◆ Your goal ◆
Which lines come from the start of the records through the line that holds "qk_d = [dram.tile([2, 2"? Write them out word for word.

◆ Saved entries ◆
· · ·
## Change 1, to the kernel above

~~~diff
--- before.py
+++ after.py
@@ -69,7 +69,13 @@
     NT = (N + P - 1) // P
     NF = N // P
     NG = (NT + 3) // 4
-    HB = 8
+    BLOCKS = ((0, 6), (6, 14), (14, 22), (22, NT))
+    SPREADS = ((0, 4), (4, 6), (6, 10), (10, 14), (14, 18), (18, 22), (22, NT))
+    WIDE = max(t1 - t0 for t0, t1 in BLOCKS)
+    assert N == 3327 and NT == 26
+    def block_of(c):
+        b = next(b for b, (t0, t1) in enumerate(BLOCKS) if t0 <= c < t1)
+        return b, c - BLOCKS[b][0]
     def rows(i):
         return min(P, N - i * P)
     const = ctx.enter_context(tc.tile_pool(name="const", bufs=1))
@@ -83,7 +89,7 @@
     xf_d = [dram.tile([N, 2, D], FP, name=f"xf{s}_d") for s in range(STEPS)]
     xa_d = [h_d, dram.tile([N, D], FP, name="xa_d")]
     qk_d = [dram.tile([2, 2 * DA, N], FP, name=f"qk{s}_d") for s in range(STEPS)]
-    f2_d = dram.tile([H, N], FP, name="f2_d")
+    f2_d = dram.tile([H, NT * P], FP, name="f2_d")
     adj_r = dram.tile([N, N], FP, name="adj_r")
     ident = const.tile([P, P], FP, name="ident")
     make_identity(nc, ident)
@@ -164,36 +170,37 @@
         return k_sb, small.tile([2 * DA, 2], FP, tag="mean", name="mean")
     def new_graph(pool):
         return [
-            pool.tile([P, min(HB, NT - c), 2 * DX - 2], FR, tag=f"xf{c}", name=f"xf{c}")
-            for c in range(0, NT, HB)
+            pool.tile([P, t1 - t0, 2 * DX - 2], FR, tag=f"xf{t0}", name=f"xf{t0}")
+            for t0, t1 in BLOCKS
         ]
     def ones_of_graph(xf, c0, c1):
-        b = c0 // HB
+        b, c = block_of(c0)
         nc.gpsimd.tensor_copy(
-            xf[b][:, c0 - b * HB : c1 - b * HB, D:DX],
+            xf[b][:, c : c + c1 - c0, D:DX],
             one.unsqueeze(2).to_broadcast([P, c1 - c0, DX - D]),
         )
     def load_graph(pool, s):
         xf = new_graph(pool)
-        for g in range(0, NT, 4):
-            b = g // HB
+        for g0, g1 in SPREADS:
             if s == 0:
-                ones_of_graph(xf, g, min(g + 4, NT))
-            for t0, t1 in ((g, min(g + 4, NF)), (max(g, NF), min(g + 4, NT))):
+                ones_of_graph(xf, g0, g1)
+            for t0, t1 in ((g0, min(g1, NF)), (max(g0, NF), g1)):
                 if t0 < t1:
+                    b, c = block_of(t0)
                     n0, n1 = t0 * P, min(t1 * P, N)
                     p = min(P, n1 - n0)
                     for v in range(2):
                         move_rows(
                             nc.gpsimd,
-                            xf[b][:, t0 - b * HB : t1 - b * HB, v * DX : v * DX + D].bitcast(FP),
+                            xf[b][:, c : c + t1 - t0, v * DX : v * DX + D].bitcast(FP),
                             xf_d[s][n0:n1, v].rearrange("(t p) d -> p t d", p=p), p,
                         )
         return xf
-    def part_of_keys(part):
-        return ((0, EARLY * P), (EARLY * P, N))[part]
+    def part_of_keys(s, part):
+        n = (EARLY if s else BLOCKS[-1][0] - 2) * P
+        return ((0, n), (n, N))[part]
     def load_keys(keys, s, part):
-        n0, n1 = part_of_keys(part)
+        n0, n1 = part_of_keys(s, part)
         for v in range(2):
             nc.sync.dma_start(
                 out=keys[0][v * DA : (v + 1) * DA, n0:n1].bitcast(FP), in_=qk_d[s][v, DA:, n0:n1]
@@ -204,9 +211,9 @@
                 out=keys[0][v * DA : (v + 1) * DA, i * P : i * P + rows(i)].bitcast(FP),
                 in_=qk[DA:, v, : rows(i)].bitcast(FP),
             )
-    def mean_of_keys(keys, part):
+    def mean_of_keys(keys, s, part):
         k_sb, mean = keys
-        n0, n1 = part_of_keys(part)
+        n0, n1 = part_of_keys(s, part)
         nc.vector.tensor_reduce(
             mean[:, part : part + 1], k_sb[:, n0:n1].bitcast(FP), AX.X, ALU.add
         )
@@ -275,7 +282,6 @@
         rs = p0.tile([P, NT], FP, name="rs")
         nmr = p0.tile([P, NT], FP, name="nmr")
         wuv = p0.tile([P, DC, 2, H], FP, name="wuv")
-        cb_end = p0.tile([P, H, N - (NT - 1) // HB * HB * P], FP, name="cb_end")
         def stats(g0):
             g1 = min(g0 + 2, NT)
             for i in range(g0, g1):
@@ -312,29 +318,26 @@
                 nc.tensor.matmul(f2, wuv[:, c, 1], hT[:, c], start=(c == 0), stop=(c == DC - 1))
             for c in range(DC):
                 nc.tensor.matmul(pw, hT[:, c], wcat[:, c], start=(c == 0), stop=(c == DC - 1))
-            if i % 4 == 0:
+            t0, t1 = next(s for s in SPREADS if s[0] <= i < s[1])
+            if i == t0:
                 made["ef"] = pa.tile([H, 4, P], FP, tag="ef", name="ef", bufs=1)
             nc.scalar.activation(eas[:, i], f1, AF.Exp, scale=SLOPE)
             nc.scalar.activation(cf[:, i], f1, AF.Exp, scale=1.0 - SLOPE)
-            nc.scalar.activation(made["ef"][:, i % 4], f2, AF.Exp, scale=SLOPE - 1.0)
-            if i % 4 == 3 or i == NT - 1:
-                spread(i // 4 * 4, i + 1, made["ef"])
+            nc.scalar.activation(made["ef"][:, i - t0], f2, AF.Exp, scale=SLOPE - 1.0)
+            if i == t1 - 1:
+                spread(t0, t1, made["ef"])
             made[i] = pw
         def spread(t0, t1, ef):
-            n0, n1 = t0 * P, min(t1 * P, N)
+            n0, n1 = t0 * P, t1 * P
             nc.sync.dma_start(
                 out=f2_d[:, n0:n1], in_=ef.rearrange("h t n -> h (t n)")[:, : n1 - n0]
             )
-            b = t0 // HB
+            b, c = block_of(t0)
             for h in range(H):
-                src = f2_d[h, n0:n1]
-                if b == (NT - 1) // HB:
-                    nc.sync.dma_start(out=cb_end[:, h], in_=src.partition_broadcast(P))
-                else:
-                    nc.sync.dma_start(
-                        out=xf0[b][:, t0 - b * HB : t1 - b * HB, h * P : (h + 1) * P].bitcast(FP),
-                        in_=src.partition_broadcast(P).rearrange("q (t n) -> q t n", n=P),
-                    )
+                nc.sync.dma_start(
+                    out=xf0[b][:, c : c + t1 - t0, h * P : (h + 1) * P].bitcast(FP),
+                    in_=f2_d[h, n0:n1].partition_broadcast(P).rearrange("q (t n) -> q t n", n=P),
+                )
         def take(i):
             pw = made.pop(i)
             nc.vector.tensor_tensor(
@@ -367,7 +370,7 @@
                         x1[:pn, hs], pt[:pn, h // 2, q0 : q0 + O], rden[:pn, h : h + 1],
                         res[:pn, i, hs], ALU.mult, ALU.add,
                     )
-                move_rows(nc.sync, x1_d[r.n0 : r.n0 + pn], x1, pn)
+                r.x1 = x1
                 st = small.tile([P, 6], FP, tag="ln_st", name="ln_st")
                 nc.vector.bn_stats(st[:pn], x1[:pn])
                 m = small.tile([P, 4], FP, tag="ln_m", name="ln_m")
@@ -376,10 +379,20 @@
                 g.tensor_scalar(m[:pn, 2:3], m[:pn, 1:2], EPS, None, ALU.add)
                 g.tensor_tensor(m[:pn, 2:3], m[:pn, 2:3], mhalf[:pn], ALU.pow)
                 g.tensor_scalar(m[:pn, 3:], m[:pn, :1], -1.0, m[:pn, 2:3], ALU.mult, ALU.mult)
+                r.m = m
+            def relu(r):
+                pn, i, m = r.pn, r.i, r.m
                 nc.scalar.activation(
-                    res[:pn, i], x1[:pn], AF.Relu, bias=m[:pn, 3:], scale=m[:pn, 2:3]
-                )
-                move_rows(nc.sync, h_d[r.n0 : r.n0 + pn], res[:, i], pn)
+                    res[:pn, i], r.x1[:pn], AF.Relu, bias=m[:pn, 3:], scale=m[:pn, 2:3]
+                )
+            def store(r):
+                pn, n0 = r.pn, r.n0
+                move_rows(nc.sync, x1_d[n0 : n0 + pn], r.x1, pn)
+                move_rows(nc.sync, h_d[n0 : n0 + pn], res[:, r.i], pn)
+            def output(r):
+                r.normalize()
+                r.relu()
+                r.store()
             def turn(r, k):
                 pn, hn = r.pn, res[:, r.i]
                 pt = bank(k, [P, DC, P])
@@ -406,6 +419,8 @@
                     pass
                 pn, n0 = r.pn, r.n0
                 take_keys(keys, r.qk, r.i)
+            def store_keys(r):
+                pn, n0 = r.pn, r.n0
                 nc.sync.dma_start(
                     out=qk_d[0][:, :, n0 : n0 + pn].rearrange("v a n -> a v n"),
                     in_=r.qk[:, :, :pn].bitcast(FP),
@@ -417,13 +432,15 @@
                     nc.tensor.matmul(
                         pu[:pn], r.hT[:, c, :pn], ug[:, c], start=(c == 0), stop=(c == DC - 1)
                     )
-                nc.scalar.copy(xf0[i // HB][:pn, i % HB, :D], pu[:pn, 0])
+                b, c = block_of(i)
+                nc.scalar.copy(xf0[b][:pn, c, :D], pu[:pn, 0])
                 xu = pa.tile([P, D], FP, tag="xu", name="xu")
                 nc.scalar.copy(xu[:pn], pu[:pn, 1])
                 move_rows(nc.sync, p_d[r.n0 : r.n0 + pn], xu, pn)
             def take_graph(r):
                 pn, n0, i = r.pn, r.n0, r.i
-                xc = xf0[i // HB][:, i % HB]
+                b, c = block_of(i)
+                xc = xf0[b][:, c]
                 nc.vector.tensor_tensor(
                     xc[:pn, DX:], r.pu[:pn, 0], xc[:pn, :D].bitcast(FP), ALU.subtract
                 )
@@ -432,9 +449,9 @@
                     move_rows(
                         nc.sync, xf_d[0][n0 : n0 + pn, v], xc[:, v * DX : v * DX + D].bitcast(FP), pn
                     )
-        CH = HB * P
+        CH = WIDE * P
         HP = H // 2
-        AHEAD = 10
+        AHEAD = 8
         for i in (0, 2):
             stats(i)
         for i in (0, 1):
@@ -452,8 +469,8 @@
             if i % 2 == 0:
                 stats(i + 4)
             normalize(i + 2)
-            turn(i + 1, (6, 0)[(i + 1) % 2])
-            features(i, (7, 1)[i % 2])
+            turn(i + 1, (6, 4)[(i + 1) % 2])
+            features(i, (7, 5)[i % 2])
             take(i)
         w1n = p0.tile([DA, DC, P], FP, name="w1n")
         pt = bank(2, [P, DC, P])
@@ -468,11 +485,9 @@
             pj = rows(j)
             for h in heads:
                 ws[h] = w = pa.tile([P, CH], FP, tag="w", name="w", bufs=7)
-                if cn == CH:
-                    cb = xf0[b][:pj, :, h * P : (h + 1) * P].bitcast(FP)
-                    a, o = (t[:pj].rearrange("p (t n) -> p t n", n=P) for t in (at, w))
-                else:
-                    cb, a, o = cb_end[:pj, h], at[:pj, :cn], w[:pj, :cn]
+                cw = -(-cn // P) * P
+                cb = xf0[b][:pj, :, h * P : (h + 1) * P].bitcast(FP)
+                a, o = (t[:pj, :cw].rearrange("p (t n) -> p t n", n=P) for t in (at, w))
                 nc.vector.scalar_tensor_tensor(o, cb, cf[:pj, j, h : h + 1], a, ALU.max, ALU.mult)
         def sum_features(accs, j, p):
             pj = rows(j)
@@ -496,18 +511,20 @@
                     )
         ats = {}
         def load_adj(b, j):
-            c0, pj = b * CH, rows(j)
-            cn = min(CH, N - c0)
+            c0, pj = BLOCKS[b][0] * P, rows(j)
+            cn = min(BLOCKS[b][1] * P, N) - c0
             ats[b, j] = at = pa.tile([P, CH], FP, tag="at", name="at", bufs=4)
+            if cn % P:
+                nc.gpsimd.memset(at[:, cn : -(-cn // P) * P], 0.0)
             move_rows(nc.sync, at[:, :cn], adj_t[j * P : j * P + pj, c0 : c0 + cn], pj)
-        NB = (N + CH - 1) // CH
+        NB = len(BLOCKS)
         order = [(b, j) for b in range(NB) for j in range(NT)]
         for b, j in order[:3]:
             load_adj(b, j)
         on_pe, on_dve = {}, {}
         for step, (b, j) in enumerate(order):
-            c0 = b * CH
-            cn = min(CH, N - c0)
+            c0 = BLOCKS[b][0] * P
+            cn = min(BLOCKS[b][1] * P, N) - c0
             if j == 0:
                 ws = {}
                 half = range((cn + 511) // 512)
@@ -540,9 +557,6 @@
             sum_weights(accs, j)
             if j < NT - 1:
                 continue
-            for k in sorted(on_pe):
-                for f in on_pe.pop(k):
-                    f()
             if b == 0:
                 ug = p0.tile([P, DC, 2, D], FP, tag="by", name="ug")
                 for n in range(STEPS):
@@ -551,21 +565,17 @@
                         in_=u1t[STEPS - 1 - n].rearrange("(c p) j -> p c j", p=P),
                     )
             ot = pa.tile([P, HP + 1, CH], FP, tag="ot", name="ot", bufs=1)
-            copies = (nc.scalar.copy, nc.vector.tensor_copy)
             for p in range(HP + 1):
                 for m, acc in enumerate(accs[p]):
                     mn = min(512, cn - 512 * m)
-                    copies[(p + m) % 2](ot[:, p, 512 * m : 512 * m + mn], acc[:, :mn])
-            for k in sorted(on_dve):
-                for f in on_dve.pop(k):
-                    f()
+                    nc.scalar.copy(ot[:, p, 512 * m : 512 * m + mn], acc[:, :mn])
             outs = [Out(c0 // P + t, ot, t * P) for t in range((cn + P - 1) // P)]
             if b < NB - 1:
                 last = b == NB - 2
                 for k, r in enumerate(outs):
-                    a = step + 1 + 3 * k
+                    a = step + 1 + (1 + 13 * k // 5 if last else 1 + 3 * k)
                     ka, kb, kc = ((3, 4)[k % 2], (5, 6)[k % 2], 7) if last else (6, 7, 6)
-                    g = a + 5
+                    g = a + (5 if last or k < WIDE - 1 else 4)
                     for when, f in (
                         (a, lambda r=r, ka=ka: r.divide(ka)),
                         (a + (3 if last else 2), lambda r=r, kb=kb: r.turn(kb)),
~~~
· · ·
◆ Solution below ◆
## Change 1, to the kernel above

~~~diff
--- before.py
+++ after.py
@@ -69,7 +69,13 @@
     NT = (N + P - 1) // P
     NF = N // P
     NG = (NT + 3) // 4
-    HB = 8
+    BLOCKS = ((0, 6), (6, 14), (14, 22), (22, NT))
+    SPREADS = ((0, 4), (4, 6), (6, 10), (10, 14), (14, 18), (18, 22), (22, NT))
+    WIDE = max(t1 - t0 for t0, t1 in BLOCKS)
+    assert N == 3327 and NT == 26
+    def block_of(c):
+        b = next(b for b, (t0, t1) in enumerate(BLOCKS) if t0 <= c < t1)
+        return b, c - BLOCKS[b][0]
     def rows(i):
         return min(P, N - i * P)
     const = ctx.enter_context(tc.tile_pool(name="const", bufs=1))
@@ -83,7 +89,7 @@
     xf_d = [dram.tile([N, 2, D], FP, name=f"xf{s}_d") for s in range(STEPS)]
     xa_d = [h_d, dram.tile([N, D], FP, name="xa_d")]
     qk_d = [dram.tile([2, 2 * DA, N], FP, name=f"qk{s}_d") for s in range(STEPS)]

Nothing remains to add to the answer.